3. Selecting material. If it has mill-scale, you'll want to clean it all off. If it's rusty, you're going to want to clean it. Even if you weld over it because it's just a jig, the rust can transfer to the part. It doesn't matter if it's stainless, rust can and will transfer if it gets impregnated into the surface. For removing rust, acid works, naval jelly works, grinding and wiping with acetone works. If you use the first two, wash it off and then neutralize it with baking soda or an equivalent, then do your work and coat it with WD-40 or something.

A flap disc (or tiger paw for you pipe guys) doesn't do well with cleaning mill scale or a rusty surface. Furthermore, the rust will stay on it and you'll be transferring it to everything it touches. Use a grinding wheel. Go to the flap disc after you've gotten down to metal. For cutting the material, I'd just use a cutoff wheel.

Also, if there is one time to wear safety glasses, it's with a cutoff wheel. A Metabo spinning at 9000rpm with a new 6.5" cutoff wheel has linear velocity at the edge of about 175mph. If it lets go, you had better hope that rapid disintegration doesn't find it's way to your eye. It's basically a 175mph sand and fiber Frisbee. If you ever see a cutoff wheel that's wet, break it in half and throw it away. If a grinding wheel has gotten wet, it isn't a 175mph sand and fiber Frisbee, it's closer to a grenade.

Anyway... Square tube, square stock, flat stock, and SOME round tube can come in handy. Just go heavy when you start picking. Facebook marketplace or a scrap yard is usually a good place to start. If you don't have luck there, I typically use ShapiroMetalSupply. Calling them sometimes gets better prices depending on the total length you need, plus they can save you money on shipping by doing it on a case by case basis. Ordering 10x 6' sticks will cost more online than if you call and order 60' cut up however you can work with and packed into a smaller tube.
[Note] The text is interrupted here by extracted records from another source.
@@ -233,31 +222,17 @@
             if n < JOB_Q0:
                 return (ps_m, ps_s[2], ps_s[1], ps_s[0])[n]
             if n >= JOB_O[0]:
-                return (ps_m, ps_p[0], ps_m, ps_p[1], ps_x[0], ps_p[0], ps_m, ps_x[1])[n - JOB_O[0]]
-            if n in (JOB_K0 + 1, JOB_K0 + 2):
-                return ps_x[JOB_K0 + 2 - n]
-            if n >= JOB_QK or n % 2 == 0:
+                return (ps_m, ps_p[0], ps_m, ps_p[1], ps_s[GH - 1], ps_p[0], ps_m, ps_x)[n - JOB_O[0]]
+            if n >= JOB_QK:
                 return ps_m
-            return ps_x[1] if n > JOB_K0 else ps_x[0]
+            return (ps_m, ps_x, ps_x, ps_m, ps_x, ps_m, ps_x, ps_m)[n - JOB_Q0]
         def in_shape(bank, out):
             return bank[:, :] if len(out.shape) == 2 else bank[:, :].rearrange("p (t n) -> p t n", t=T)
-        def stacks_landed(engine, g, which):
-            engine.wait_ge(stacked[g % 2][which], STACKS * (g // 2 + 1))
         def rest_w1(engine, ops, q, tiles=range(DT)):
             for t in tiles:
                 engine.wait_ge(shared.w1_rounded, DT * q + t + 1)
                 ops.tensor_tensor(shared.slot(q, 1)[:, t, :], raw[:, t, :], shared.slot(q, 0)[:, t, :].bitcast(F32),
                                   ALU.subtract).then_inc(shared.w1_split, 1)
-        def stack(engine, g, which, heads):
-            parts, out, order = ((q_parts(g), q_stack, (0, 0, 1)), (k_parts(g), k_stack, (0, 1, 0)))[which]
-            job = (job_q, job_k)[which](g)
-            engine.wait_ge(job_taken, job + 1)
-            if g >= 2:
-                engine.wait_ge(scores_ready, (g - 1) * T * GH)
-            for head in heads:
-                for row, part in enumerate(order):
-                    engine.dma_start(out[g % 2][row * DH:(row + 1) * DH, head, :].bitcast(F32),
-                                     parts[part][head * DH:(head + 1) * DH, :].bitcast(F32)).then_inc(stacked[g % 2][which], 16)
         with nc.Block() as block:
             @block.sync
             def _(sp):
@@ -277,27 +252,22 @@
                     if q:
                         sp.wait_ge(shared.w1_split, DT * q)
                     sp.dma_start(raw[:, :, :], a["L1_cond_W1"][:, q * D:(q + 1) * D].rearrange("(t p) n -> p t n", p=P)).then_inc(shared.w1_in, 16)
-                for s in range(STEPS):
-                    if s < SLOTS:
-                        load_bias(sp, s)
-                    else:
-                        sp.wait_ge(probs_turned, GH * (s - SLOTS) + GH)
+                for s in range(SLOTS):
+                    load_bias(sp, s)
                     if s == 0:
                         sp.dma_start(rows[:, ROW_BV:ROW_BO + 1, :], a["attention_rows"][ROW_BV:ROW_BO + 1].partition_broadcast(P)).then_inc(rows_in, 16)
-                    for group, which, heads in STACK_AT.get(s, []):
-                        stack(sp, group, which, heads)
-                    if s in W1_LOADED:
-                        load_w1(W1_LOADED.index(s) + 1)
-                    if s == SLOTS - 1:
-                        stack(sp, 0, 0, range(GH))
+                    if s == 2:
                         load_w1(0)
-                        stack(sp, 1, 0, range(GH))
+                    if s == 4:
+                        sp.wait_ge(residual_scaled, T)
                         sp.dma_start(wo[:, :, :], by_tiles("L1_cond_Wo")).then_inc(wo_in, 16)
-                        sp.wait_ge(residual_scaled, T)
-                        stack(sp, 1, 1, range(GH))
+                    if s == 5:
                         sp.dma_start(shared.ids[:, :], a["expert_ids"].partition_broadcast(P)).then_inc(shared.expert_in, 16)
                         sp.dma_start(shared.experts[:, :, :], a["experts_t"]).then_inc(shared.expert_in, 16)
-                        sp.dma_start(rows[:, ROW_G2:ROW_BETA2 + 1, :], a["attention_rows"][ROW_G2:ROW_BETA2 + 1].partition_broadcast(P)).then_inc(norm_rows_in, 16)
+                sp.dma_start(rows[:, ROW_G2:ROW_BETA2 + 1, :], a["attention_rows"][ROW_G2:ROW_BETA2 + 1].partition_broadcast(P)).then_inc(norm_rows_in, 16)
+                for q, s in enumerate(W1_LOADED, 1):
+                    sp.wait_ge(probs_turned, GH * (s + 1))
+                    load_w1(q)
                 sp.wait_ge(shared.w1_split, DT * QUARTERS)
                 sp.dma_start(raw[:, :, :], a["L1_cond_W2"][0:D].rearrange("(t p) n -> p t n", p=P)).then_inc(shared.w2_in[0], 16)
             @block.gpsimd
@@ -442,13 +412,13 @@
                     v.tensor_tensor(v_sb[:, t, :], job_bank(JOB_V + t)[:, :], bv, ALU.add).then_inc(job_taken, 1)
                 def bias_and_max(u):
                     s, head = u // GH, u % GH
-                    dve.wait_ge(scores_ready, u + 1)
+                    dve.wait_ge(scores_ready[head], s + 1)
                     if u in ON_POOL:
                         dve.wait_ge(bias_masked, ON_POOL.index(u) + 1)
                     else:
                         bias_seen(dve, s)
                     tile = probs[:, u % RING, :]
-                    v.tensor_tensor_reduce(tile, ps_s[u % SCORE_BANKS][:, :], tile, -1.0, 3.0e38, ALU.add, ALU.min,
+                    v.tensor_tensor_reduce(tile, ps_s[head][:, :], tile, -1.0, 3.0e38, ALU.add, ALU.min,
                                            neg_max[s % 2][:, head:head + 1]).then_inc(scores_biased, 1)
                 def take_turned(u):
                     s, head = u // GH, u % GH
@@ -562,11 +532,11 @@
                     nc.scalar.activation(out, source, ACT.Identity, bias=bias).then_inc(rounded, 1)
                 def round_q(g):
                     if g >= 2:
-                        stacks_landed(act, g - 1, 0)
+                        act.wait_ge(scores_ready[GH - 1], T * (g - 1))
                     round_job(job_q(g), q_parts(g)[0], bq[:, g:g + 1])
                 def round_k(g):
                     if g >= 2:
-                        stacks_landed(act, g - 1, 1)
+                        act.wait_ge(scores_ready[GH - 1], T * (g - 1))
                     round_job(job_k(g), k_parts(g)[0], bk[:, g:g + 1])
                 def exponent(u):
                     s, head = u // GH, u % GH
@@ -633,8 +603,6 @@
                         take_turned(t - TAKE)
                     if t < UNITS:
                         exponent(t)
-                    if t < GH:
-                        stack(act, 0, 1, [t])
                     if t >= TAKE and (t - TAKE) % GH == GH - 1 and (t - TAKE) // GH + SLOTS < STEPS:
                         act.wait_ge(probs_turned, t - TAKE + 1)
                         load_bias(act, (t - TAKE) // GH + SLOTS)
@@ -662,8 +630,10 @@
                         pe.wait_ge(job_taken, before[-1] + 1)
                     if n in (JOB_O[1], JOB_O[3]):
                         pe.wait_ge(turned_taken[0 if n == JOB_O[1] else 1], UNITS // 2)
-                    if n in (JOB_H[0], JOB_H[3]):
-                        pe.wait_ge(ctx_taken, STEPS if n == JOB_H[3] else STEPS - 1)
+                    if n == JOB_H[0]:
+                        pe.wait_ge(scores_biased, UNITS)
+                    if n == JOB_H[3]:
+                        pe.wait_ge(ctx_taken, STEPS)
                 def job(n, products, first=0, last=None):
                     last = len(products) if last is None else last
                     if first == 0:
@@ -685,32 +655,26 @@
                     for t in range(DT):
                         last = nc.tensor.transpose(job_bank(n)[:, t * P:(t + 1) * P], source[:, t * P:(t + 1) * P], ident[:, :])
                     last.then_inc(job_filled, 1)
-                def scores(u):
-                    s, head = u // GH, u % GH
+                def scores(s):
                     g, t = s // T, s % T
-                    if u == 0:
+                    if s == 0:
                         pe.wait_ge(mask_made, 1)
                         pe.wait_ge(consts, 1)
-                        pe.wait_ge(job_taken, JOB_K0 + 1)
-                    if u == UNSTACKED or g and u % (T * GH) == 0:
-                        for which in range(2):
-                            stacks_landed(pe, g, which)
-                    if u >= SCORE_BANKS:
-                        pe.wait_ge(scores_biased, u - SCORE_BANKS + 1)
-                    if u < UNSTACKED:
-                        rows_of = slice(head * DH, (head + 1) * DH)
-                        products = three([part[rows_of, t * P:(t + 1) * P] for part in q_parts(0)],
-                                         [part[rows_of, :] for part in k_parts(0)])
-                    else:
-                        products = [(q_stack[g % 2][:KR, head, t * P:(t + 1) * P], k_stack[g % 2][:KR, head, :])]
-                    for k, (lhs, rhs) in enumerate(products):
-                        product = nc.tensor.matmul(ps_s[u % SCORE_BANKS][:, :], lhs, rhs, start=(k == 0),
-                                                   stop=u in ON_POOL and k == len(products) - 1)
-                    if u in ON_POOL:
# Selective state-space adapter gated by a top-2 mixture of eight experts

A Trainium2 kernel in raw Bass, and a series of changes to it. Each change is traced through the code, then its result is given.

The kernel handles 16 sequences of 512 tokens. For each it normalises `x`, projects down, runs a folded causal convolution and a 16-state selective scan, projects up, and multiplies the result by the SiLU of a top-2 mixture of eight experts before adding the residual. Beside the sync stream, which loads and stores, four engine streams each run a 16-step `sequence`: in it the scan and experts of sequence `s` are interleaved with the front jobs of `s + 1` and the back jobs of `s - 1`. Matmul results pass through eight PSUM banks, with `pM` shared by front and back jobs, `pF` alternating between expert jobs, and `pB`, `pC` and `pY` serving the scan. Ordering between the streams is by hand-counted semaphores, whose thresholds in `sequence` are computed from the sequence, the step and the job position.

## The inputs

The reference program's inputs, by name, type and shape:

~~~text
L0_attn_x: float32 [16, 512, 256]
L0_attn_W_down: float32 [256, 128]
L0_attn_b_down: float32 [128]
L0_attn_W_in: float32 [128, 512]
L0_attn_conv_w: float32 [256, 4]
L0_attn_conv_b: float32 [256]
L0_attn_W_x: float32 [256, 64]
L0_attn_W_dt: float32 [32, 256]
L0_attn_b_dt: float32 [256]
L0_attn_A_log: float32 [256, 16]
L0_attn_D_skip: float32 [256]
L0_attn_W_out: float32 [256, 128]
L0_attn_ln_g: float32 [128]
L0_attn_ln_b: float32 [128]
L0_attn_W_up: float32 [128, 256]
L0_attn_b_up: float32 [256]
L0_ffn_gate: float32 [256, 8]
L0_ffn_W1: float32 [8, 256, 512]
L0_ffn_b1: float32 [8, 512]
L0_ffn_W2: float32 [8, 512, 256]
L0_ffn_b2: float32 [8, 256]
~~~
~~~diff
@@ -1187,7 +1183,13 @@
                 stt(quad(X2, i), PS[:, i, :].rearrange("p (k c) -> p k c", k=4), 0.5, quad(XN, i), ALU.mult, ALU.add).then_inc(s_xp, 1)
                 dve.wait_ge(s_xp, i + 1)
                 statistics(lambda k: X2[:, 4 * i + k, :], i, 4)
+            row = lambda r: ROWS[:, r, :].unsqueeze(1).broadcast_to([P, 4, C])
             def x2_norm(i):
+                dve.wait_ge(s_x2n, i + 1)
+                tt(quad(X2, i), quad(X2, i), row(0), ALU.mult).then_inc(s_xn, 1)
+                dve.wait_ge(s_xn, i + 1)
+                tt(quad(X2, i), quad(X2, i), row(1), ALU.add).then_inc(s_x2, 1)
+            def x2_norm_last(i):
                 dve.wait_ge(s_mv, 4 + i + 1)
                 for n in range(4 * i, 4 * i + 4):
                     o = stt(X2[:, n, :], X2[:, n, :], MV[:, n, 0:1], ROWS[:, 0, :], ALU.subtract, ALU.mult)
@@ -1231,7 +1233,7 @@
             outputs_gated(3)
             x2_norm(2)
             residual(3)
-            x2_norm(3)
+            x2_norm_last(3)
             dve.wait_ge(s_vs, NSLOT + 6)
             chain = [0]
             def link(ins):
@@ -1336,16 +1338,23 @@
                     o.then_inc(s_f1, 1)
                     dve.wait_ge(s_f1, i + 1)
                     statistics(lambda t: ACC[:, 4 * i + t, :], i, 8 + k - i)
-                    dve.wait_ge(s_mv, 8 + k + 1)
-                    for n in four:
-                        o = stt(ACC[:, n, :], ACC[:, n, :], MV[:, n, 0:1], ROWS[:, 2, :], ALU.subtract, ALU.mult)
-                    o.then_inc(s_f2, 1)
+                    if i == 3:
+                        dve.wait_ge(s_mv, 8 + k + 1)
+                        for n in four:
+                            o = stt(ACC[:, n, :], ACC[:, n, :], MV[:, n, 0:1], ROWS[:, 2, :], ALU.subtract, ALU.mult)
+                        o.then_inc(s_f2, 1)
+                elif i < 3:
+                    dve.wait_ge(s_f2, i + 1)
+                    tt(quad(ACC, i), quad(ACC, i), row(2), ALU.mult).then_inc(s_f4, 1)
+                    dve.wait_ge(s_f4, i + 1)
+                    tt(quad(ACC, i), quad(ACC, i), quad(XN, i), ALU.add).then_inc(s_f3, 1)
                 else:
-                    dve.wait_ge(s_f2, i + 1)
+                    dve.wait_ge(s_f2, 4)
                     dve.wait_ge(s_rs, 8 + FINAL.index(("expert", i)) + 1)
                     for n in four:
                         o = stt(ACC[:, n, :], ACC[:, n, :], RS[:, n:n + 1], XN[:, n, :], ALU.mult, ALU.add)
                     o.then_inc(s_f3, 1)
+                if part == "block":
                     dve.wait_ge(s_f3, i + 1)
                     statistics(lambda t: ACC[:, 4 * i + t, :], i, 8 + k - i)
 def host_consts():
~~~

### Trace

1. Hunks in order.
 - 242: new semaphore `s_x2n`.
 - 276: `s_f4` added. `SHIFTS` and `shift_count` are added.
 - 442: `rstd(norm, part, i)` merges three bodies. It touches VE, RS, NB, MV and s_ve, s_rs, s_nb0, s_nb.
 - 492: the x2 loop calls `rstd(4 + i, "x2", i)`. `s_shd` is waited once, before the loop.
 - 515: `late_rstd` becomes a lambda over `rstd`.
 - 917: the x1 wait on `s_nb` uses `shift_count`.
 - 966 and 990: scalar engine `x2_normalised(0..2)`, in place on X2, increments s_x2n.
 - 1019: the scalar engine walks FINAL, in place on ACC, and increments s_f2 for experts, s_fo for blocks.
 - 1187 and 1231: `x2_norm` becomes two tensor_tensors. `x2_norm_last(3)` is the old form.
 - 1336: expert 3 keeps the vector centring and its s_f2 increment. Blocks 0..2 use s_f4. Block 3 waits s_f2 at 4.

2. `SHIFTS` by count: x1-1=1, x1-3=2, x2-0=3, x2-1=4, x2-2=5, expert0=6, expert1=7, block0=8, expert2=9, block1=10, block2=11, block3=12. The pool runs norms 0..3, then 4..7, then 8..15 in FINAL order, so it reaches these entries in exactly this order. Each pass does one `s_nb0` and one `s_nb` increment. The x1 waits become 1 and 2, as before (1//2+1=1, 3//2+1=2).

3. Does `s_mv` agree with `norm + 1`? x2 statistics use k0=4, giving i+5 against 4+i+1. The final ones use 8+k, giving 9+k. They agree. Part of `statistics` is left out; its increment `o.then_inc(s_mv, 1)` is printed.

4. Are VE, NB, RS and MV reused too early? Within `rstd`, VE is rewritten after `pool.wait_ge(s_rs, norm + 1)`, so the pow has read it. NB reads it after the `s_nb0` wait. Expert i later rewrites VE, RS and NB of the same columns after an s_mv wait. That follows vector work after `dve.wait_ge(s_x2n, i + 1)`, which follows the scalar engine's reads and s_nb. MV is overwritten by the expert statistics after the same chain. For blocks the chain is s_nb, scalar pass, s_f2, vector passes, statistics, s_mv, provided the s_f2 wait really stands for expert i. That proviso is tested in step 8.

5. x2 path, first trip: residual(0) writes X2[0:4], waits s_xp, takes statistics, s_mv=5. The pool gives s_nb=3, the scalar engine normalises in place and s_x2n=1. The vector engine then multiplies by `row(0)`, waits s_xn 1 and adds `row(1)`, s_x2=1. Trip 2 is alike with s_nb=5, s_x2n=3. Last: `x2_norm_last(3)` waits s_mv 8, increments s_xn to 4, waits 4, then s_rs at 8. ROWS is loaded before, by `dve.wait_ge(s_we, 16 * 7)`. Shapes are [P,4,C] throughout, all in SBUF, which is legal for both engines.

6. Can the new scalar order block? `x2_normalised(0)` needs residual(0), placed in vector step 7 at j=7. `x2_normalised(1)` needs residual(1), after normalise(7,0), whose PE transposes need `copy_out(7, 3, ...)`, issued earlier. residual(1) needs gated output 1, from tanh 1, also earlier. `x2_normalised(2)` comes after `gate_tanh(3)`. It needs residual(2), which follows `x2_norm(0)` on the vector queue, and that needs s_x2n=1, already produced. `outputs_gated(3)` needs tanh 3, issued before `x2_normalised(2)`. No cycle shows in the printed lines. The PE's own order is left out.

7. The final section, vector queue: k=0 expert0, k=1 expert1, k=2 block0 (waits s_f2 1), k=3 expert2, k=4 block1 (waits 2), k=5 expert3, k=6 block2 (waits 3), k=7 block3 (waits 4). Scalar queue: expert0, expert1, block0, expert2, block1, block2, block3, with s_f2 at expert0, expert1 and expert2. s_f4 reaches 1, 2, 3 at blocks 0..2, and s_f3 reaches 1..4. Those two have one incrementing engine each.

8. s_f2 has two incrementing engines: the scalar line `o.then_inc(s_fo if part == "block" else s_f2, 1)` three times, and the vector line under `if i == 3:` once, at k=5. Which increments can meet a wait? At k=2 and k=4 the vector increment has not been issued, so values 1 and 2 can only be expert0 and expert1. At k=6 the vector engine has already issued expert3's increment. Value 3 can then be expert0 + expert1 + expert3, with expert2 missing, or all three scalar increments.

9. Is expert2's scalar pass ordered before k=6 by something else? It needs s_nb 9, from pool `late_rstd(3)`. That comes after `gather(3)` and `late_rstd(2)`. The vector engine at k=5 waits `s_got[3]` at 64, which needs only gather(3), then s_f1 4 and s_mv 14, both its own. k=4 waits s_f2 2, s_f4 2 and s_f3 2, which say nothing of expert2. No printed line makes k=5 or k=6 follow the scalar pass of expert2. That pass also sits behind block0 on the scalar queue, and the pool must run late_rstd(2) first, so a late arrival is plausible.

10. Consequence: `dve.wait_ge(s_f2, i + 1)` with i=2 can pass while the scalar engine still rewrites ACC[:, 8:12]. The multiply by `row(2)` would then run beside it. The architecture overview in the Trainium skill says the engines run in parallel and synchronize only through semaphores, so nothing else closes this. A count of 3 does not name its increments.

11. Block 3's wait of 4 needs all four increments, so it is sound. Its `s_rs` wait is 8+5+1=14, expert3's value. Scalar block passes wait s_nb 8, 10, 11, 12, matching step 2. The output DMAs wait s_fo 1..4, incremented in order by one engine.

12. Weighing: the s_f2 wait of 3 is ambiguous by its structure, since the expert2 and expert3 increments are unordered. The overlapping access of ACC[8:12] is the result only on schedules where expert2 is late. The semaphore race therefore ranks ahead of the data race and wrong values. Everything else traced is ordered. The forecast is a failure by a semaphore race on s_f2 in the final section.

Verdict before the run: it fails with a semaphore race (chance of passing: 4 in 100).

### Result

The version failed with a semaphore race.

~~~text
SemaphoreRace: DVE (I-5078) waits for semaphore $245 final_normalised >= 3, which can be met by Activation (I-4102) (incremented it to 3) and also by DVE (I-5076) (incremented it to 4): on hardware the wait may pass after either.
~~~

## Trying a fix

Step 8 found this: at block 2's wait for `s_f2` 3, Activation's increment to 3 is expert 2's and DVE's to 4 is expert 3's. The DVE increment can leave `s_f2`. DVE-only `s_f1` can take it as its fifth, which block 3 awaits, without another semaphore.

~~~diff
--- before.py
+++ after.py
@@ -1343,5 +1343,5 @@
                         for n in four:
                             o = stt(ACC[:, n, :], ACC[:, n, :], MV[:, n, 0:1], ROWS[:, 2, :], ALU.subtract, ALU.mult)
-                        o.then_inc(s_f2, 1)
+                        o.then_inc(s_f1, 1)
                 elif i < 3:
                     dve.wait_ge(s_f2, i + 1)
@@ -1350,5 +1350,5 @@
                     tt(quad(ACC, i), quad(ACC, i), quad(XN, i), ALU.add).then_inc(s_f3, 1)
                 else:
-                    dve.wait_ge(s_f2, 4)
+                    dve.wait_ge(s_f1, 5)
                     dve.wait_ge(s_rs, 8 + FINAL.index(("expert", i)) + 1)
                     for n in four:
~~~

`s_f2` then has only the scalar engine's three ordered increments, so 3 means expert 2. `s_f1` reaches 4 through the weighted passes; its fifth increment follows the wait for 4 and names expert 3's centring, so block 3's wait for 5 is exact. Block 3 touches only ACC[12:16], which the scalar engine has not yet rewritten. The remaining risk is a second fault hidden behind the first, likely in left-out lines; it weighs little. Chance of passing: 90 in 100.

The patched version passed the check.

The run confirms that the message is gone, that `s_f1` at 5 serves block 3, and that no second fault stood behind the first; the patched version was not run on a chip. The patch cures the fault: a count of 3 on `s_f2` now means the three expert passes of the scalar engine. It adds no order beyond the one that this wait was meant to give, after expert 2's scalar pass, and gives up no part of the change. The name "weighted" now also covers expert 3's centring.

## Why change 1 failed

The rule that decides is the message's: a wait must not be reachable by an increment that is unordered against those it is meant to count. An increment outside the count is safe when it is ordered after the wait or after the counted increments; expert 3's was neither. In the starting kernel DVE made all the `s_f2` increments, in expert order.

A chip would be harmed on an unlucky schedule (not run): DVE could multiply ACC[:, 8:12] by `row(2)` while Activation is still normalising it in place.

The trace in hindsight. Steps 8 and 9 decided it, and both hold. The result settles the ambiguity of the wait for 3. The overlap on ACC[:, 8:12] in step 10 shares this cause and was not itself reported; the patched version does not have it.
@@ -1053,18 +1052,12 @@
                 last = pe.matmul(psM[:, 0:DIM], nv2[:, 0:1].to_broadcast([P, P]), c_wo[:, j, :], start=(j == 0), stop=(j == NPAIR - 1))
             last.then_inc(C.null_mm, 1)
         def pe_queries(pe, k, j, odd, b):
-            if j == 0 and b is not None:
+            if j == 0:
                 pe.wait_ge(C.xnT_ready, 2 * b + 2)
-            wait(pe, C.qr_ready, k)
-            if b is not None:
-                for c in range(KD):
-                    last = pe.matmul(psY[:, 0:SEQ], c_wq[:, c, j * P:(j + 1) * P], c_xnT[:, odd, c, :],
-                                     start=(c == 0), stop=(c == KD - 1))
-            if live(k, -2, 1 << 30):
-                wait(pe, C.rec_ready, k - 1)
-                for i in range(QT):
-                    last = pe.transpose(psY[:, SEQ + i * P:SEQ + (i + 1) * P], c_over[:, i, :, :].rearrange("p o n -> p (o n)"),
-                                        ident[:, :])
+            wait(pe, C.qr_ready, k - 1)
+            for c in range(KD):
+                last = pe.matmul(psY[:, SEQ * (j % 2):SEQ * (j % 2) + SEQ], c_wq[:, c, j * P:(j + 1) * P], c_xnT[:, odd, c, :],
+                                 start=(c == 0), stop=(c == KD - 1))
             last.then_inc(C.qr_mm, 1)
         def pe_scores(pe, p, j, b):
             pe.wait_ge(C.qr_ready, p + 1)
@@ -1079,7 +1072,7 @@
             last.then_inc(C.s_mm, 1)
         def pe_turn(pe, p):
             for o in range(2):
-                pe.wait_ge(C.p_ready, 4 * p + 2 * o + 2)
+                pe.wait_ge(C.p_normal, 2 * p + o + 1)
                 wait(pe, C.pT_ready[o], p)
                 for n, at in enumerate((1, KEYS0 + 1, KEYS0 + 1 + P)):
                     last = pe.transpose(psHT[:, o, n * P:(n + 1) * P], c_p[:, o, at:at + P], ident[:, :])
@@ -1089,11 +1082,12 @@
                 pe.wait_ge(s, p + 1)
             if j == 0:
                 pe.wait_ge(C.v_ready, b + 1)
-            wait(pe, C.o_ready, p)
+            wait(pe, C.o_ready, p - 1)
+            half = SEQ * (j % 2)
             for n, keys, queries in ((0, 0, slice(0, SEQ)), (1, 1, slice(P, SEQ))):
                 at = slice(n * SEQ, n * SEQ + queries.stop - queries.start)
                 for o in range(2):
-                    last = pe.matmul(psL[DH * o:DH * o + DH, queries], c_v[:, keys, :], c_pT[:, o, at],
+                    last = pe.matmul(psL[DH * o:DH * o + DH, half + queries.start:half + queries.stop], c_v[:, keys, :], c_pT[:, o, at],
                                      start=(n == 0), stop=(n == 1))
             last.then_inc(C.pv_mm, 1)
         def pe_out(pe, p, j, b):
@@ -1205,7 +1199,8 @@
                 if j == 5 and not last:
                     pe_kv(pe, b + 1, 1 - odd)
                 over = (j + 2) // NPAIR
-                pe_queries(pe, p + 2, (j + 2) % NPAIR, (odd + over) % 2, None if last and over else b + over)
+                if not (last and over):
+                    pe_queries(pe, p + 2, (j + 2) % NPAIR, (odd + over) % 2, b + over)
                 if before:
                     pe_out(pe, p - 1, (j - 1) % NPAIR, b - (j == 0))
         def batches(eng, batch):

4. Actually making the jig. This part is honestly pretty hard to explain and I don't know how to do it without a hundred case studies. Every jig is different. Every approach is different. In all seriousness, just go to google image search "metal fabrication jig" and you will learn more through skimming through pictures for half an hour than I could explain in a week. Some are entirely made to be a mechanical assembly, some are entirely fabricated, some are entirely machined, some are table mounted, some use a mix of all four methods. If I hired a new or experienced fabricator and wanted to teach them to build a jig, I would tell them everything above and then tell to go to my computer and spend a half an hour on the clock skimming through google images. I was told to do this when I started jig making and I thought it was a "piss off" answer. Now I believe it is the actual best answer.

What I can say is that if you're mig welding, you will have an easier time tacking and fitting things up since you have 2 hands and you'll want 5. I typically turn it all the way up and then turn the wire to the lower end of what that voltage will allow, then I use quick burst tacks when I'm assembling it. They'll fuse in 0.5-3 seconds depending on material thickness. The hotter it is, the faster the puddle forms, the less time you spend putting heat into the part, the less it warps. Welding hotter means welding disproportionately faster and less heat input. Seems counterintuitive, but it is a critical part of all welding that must be understood (google: "calculate heat welding input"). Note: I don't do this for the actual part and I don't do this for welding the jig, but I do weld hot and fast when the situation calls for it. Tacking a jig is one of them.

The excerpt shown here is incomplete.